AS ASAS DA LIBERDADE
por Ricardo André
“Won't you help to sing these songs of freedom? 'Cause all i ever have: redemption songs”. Os preciosos versos de Robert Nesta Marley tratam da música como forma de aliviar a dor de ser arrancado a fórceps de sua África natal e distribuído ao novo mundo reduzido à condição de ferramenta, escravo.
A América do Norte foi o destino dos negros oriundos de regiões situadas ao norte da África - hoje Senegal, Congo e Gana, entre outros - enquanto a "nós" da America Latina couberam os negros vindos de regiões mais ao sul do continente africano, onde hoje situam-se países como Moçambique e Angola. Toda a mão-de-obra escrava, já em suas terras de origem, usava a música como forma de transmissão oral de sua tradição cultural e, agora, na condição de escravos, sua musicalidade convertida em “peças de resistência” aliviava o espírito do exaustivo trabalho, como as work songs cantadas em uníssono por escravos nas condições ilustradas pela imagem acima.
Curioso é que a rigidez da colonização protestante britânica proibia os escravos da utilização de instrumentos de percussão e sopro, temendo que pudessem (e poderiam!) ser usados como forma de arregimentação, acabando por oxigenar indesejáveis rebeliões. Já a colonização católica latina não proibira a batucada dos escravos, desde que o fizessem reservadamente. Isso, aliado a outros fatores, fez com que lá em cima se difundissem mais os instrumentos de corda, dando origem, por exemplo, ao blues, semente do rock and roll. Cá em baixo, essa gente bronzeada mostra seu valor com ritmos cuja espinha dorsal é formada por instrumentos de percussão: o samba, o mambo, a rumba, a salsa, etc...
De lá pra cá, muitas coisas mudaram (o curso do tempo diluiu as proibições verticais, permitindo a gradual fusão das multifárias influências rítmicas), outras nem tanto (como reconhecera M. Yuka: “todo camburão tem um pouco de navio negreiro”). Mas - assim como o todo é mais do que a soma de suas partes - a música não é meramente a junção seqüencial e harmônica de diversas notas musicais.

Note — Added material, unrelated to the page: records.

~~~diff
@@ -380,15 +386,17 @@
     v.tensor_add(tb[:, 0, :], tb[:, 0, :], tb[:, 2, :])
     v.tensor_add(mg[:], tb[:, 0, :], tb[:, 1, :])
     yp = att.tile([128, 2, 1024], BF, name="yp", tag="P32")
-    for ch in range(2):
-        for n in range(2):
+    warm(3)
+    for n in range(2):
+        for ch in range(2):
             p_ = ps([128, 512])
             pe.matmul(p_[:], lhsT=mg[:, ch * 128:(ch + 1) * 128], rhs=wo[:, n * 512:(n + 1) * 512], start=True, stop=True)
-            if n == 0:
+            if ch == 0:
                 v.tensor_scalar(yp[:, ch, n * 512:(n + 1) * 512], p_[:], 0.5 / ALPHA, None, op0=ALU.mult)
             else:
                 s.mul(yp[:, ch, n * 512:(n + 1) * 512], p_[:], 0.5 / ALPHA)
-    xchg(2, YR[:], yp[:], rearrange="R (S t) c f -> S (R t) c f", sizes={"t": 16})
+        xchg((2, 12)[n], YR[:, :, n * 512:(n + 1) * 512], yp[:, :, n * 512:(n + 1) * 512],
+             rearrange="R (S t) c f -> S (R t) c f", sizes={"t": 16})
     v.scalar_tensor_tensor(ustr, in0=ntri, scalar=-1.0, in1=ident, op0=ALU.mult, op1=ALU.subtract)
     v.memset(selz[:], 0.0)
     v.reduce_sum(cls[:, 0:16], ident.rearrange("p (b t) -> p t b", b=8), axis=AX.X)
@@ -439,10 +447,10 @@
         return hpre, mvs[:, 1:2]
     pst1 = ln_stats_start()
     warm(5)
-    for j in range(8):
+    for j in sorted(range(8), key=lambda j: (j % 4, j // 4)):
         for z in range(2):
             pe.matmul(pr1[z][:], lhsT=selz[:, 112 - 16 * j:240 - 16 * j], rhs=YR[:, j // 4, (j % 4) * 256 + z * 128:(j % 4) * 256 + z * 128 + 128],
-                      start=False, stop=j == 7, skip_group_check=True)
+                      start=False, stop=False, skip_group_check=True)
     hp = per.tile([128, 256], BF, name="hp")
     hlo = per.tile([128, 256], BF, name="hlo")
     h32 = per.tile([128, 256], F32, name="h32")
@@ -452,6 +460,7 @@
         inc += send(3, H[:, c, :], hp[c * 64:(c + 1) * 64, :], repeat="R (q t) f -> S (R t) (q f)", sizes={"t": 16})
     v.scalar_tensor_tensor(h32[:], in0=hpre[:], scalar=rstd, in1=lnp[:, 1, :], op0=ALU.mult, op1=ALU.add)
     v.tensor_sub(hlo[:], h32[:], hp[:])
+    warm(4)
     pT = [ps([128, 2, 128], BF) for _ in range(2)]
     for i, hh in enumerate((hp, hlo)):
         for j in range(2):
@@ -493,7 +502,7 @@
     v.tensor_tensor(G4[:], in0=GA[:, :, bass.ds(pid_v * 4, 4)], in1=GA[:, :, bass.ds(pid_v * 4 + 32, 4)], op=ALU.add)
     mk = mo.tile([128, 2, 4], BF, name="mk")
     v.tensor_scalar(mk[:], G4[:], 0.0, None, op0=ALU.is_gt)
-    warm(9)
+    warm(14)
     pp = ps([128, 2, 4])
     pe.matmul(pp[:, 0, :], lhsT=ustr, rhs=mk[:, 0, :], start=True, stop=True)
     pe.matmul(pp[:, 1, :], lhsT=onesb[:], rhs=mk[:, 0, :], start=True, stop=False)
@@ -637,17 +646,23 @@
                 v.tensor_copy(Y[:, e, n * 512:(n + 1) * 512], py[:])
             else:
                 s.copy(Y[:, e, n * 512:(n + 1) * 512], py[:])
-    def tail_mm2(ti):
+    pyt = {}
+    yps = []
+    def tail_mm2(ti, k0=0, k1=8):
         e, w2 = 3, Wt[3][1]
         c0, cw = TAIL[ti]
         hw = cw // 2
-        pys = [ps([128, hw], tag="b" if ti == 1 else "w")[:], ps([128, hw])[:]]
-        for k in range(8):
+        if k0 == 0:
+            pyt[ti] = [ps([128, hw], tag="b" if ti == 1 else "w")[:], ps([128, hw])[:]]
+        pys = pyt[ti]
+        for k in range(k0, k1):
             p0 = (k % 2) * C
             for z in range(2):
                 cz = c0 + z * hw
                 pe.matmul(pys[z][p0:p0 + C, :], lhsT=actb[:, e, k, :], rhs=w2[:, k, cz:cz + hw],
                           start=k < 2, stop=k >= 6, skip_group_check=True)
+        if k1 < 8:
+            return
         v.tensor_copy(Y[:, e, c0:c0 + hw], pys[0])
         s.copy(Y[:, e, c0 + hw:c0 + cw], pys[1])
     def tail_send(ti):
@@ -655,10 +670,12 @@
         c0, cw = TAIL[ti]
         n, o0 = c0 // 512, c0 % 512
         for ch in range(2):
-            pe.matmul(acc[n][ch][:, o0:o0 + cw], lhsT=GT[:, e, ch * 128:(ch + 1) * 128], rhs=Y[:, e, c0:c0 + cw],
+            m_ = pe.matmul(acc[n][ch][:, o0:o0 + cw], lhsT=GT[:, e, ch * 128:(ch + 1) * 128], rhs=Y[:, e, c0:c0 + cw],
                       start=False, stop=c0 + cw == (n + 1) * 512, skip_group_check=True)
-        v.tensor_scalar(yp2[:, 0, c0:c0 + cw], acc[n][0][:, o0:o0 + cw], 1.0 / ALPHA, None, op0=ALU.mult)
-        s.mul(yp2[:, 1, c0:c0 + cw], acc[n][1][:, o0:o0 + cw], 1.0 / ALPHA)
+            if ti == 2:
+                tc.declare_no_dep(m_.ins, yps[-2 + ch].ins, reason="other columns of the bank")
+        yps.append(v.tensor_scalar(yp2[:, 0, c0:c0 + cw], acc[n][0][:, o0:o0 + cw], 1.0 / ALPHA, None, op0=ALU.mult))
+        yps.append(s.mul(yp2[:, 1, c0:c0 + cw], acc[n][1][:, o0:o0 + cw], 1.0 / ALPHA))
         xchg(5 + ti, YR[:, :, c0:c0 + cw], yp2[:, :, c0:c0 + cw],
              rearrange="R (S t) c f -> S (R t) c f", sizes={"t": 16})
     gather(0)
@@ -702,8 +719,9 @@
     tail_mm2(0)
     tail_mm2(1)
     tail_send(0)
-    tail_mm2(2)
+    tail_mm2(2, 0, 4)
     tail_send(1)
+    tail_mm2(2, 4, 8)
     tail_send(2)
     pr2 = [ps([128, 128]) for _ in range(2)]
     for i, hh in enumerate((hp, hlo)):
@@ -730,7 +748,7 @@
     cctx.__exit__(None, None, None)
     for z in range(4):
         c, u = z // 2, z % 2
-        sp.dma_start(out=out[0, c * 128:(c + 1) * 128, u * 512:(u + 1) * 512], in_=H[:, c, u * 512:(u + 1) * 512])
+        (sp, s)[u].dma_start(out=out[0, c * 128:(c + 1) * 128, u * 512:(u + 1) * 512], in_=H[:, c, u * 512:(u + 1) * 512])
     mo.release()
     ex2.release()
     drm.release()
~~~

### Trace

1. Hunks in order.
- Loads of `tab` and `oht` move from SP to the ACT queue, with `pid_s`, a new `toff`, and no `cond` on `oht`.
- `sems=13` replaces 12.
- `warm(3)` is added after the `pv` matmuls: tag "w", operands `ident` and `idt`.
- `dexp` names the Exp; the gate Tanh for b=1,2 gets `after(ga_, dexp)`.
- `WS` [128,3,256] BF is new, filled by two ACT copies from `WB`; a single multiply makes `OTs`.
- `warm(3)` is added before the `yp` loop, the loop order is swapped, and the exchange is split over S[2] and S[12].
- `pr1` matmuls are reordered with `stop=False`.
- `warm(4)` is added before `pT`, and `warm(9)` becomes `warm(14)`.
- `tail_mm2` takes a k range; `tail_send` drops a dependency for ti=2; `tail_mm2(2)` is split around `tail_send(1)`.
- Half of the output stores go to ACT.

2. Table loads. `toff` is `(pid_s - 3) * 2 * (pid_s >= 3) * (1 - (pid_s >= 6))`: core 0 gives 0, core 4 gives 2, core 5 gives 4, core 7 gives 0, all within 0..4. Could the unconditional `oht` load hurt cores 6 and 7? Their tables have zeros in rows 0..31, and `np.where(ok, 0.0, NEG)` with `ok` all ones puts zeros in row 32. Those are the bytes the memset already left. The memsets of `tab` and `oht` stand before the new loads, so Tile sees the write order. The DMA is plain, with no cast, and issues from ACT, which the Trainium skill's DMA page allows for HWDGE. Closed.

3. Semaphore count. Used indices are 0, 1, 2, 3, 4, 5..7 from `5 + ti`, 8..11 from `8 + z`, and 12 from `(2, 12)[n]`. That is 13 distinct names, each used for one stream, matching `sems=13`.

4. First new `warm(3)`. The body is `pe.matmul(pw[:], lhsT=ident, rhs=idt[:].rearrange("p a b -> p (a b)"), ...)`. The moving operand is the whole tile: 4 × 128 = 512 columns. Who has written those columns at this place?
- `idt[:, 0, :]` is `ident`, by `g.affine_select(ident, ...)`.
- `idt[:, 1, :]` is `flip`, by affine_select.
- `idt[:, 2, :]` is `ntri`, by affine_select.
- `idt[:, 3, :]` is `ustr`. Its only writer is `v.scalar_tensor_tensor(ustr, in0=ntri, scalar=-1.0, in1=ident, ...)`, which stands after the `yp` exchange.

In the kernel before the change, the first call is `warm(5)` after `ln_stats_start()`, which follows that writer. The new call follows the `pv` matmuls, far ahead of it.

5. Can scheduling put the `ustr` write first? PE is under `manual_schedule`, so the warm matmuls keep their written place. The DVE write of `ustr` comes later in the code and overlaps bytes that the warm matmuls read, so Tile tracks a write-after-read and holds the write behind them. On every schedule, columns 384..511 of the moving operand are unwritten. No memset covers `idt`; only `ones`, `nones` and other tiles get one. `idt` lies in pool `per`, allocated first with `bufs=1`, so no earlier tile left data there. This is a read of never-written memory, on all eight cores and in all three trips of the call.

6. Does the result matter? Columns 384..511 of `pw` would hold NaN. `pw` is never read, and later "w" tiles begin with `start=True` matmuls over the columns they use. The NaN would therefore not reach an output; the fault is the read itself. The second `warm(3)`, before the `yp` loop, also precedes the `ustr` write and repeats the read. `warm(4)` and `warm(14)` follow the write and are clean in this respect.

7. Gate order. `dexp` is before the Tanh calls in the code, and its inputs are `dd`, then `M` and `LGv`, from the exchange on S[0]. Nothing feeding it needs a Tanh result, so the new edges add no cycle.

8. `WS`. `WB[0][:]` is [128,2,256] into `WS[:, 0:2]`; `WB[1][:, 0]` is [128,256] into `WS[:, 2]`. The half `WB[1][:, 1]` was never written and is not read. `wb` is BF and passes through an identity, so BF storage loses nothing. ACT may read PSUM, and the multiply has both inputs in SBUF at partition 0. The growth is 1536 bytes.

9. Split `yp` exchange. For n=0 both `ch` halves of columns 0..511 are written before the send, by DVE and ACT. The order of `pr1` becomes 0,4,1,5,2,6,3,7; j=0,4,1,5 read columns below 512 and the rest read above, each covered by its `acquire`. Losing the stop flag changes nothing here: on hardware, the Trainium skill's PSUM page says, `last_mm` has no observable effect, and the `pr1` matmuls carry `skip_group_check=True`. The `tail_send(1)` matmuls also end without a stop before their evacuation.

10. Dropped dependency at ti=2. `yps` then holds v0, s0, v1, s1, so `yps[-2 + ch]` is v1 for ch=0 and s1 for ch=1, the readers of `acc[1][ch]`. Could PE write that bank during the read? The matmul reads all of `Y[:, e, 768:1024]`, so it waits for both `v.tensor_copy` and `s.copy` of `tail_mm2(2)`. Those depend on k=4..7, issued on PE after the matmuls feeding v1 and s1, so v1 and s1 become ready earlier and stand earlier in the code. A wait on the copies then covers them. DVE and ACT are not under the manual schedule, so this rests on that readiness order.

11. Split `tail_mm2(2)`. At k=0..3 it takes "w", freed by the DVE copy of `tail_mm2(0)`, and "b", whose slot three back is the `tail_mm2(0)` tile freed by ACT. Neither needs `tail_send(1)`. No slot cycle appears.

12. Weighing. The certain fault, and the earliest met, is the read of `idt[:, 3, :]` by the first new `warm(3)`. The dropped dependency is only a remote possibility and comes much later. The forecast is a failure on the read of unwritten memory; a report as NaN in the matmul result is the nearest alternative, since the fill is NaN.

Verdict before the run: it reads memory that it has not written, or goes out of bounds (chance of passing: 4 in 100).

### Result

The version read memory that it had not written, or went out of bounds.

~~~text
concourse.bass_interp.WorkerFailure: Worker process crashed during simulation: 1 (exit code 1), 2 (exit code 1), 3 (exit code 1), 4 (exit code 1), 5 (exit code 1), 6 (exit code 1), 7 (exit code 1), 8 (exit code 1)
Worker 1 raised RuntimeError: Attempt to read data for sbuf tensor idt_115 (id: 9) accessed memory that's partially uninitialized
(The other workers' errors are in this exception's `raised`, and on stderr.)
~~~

É, e sempre será, sobretudo, uma das mais inatas e inexpugnáveis formas de expressão da liberdade.
Como o blog é uma ferramenta muda, nesta coluna - periódica na medida do possível - a "primeira arte" será apenas lida. É o quinhão musical do blog do MFC. Contudo, espero que, ao final de cada tempo perdido aqui, dê aquela vontade de cumprir o velho ritual: botar o disquinho na bandeja, apertar o play e aumentar o volume.
7 comentários:
Interessante! È cultura a todo vapor...sementes da musicalidade de nosso país, de nosso continenete americano.Parabéns mesmo, até imprimi pra mim. Fiquei fã e voltarei sempre para paniceia musicalis.O Blog está de muito bom gostso divertido e sofisticado.
Os negros incautos sempre fizeram da criatividade musical sua arte maior. Os poderosos se aproveitarm da força desse povo. E nós nos aproveitamos disso curtindo essa mistura musical.

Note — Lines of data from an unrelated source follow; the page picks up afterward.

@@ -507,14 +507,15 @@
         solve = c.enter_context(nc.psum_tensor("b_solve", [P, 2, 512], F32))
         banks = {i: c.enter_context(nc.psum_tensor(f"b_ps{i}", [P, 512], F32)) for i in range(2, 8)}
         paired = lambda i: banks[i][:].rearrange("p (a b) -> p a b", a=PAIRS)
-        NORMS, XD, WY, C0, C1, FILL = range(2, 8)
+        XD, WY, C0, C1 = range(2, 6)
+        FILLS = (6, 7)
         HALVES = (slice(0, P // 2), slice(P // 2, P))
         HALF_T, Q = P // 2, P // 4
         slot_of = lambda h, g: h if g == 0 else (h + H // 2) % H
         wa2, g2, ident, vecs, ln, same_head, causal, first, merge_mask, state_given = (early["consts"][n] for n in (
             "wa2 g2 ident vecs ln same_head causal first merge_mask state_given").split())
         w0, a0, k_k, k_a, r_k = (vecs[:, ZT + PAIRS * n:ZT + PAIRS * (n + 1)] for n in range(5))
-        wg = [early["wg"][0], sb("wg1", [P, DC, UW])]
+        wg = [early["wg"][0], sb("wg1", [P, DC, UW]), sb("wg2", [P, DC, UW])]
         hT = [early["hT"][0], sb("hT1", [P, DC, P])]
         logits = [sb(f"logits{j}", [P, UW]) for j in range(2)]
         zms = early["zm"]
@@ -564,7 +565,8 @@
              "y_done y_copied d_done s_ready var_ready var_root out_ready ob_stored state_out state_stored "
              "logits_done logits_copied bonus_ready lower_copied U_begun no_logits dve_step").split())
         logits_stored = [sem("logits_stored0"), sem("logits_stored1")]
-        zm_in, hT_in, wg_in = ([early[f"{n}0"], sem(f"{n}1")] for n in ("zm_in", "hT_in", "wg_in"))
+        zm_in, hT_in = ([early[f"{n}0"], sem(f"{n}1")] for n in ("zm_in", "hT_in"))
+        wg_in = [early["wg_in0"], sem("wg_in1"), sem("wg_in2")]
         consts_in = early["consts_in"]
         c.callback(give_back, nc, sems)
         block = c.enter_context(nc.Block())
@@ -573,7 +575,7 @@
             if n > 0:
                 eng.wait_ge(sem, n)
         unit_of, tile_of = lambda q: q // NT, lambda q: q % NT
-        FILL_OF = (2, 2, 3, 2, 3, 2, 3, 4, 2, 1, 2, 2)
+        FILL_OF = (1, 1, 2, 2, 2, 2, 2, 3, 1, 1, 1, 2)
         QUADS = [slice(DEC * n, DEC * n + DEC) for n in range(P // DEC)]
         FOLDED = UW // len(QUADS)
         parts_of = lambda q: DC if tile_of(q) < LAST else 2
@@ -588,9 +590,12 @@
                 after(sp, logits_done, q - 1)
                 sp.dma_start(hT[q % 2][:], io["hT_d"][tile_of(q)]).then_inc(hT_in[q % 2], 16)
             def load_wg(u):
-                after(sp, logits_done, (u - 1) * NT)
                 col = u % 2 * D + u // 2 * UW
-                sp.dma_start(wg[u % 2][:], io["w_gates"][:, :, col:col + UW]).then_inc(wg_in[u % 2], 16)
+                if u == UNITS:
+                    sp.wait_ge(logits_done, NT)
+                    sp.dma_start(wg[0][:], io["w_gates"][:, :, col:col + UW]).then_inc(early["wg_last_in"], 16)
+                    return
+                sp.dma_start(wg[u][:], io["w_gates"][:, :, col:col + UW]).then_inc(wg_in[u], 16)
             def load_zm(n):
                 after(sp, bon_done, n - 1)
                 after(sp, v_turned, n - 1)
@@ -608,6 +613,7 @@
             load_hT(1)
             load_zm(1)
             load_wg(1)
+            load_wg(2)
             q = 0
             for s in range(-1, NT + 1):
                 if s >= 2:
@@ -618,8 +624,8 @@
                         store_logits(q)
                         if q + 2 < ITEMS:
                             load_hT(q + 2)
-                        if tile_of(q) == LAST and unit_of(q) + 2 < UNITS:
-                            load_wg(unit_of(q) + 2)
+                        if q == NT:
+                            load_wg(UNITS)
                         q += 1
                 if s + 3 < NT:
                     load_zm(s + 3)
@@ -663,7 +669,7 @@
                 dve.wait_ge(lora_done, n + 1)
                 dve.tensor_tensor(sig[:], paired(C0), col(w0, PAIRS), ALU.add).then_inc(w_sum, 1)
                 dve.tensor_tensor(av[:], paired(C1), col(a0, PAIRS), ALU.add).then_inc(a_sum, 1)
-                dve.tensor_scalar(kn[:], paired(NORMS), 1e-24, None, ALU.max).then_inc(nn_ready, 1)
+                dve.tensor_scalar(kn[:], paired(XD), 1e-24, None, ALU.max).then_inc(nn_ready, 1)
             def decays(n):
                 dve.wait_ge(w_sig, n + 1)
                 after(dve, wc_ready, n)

Gostei. Diferente e instrutivo. Valeu.
A força musical desse povo é tão grande quanto a violência sofrida por eles.E vocês souberam transmitir a sonoridade em linhas.Discreta e objetivamente. O blog está, além de instrutivo, divertido e inteligente. Uma opção agradável de leitura.
Futebol aliado com cultura fica muito melhor!
Não basta o choque, o genocídio étnico e cultural, a violência fisíca contra os negros foi demais. Então, somente com a música eles realmente se libertavam. Uma liberação profunda, de raiz , de alma. Beleza de matéria.Fiquei emocionado.
Valeu pelo incentivo, folks!
A segunda coluna já está no ar e todo final de semana(ou sábado ou domingo) tem uma nova no blog!
Um forte abraço a todos e...
Keep rocking!
Ricardo André.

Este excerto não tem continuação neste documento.